11. Trump’s Philosopher (V)

I’ve been devoting a fair amount of space to scrutinizing Steve Bannon’s world-view, which might strike my readers as a bit excessive, especially since he seems to be on shaky ground in the White House these days.  But even if Donald Trump turns on him, we’ll still have to take him seriously, since I doubt he’s one to fade quietly into the sunset.  Also, he seems to be doing his sincere best to think like a philosopher, and we should give him some credit for that.

So far, we’ve examined Bannon’s opinions, expressed at a 2014 Vatican confab, in which he yearns for the time when “the Christian faith was predominant;” relies on the “spiritual and moral foundations of Christianity” to ensure the proper functioning of a capitalistic system; espouses “social conservative” movements against abortion and gay marriage; and shows a preoccupation, not to say obsession, with the peril from “jihadist Islamic fascism.”  He blames “secularization” for capitalistic greed and for the hesitance of the “Judeo-Christian West” to confront the infidel.  Very Catholic – almost medieval – suitable for a conference at the Holy See, I guess.

Yet Bannon is ordinarily branded a “nationalist.”  Where’s the evidence for that?  Well, there’s some, but there’s also a problem or two.

Bannon notes that Vladimir Putin has become popular with right-wing European parties because he’s “standing up for traditional institutions” and doing it “in a form of nationalism.”  Many people, he says, “want … sovereignty for their country, they want to see nationalism,” and Bannon associates himself with that point of view – “I happen to think that the individual sovereignty of a country is a good thing.”  Hearkening back to when he “worked at Goldman Sachs,” he recalls that “there are people in New York that feel closer to people in London and in Berlin than they do to people in Kansas and Colorado, and they have more of this elite mentality.”  But “working men and women” in all parts of the world “believe they know what’s best for how they will comport their lives,” and Bannon’s clearly on their side.

Sounds nationalistic, but loose ends are dangling.
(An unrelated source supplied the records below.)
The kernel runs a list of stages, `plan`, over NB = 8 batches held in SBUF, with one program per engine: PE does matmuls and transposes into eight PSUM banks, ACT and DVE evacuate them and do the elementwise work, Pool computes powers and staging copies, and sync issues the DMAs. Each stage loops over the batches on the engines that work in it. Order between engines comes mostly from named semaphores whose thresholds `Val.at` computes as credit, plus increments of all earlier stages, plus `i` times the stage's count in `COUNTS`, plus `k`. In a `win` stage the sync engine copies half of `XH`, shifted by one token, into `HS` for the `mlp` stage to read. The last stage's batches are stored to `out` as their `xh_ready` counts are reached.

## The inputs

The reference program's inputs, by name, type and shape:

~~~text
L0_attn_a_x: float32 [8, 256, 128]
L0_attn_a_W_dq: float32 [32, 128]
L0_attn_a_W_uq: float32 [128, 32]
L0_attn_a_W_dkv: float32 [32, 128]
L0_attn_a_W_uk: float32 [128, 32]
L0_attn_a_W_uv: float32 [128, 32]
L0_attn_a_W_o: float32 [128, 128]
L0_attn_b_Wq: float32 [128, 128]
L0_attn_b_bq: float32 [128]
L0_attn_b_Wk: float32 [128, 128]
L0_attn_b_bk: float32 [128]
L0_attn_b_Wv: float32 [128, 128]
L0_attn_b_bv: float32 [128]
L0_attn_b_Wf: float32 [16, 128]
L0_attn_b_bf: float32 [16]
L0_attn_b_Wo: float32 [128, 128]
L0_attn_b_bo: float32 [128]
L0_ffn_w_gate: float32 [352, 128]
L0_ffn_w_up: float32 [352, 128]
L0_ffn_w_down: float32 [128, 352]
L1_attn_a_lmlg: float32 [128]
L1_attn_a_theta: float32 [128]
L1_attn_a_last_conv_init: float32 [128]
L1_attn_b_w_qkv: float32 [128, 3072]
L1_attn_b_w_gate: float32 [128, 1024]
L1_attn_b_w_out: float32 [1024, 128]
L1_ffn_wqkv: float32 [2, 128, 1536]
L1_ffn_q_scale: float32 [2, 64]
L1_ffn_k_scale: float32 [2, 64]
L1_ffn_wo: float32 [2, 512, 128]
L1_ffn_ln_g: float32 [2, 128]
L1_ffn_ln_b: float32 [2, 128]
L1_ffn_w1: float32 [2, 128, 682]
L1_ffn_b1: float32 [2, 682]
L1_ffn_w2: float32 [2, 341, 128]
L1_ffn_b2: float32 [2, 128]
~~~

First, Bannon’s ringing endorsement of national sovereignty doesn’t exactly jibe with his plea for a Holy War against radical Islam.  The summons to defend the “Judeo-Christian West” is a civilizational appeal, not a nationalist one.  An independent nation-state will have its own special interests and values and – while it’ll resist threats to its unique way of life – it’ll generally want to go its own way.  Bannon, however, calls for an international crusade based – not on concepts of pluralism and freedom – but on an allegedly shared religious tradition, monolithic like its Moslem foe.  Sovereign peoples will be inclined to embrace Bannon’s perspective only if they regard Christian faith as an integral part of their nationhood – an implication I’ve noted previously that plainly excludes non-Christians from the national community.

Bannon tends to equate populism with Christian traditionalism – claiming, for example, that the fight against abortion and gay marriage is winning because “people have a voice.”  He doesn’t consider that there might be significant numbers of people in some countries – such as the United States or the French Republic – who don’t consider their government to be founded on Christianity and don’t want social tenets derived from that religion to be forced on them.  In these nations, an aggressive effort to assert conservative Christian values will only be divisive.

There are several more disconnects in Bannon’s world-view, so many that I don’t have space to do justice to them all.  Thus, there’s no way to square his “Reaganesque” economic preferences – the free market tempered by Christianity – with his nationalism.  He can package laissez-faire as “free-enterprise” or “entrepreneurial” capitalism all he wants, and that sounds very uplifting, but it’s the free flow of capital around the world that, more than anything else, has undermined the democratic nation-state, and thereby reduced the political control that ordinary people have over their own lives.  If national governments wish to resist globalization, this can only be done on the basis of the kind of “corporatist” economic policies that Bannon rejects.

It’s notable that there’s no trace whatever in these 2014 remarks of the economic nationalism that Trump stressed two years later during the campaign, and which he’s (fitfully) tried to implement as President.

Again, Bannon acknowledges that European “center-right” groups “bring a lot of baggage” involving ethnic “tribalism,” but predicts “that will all burn away over time.”  For a putative nationalist to say this is borderline ridiculous.  Nation-states, particularly in Europe, are based on ethnic groups, and to take a nationalistic stance is precisely to assert an ethnic identity.  Nations without an ethnic base do exist – witness the United States – but they’re rare and tend to be unstable.  The most common argument against globalization is that it undermines national customs and traditions, and it’s likely that those kinds of concerns will continue.

There’s more to criticize, but this blog post must end.  I started by calling Bannon a “Christian nationalist,” yet at this point I’m wondering if he deserves the “nationalist” label at all.  His vaunted nationalism seems not compatible with his religiosity and his reactionary economics – and I won’t be surprised if the priorities of fervent Christians and billionaires take precedence in the end.

I see nothing here for a Pagan to like.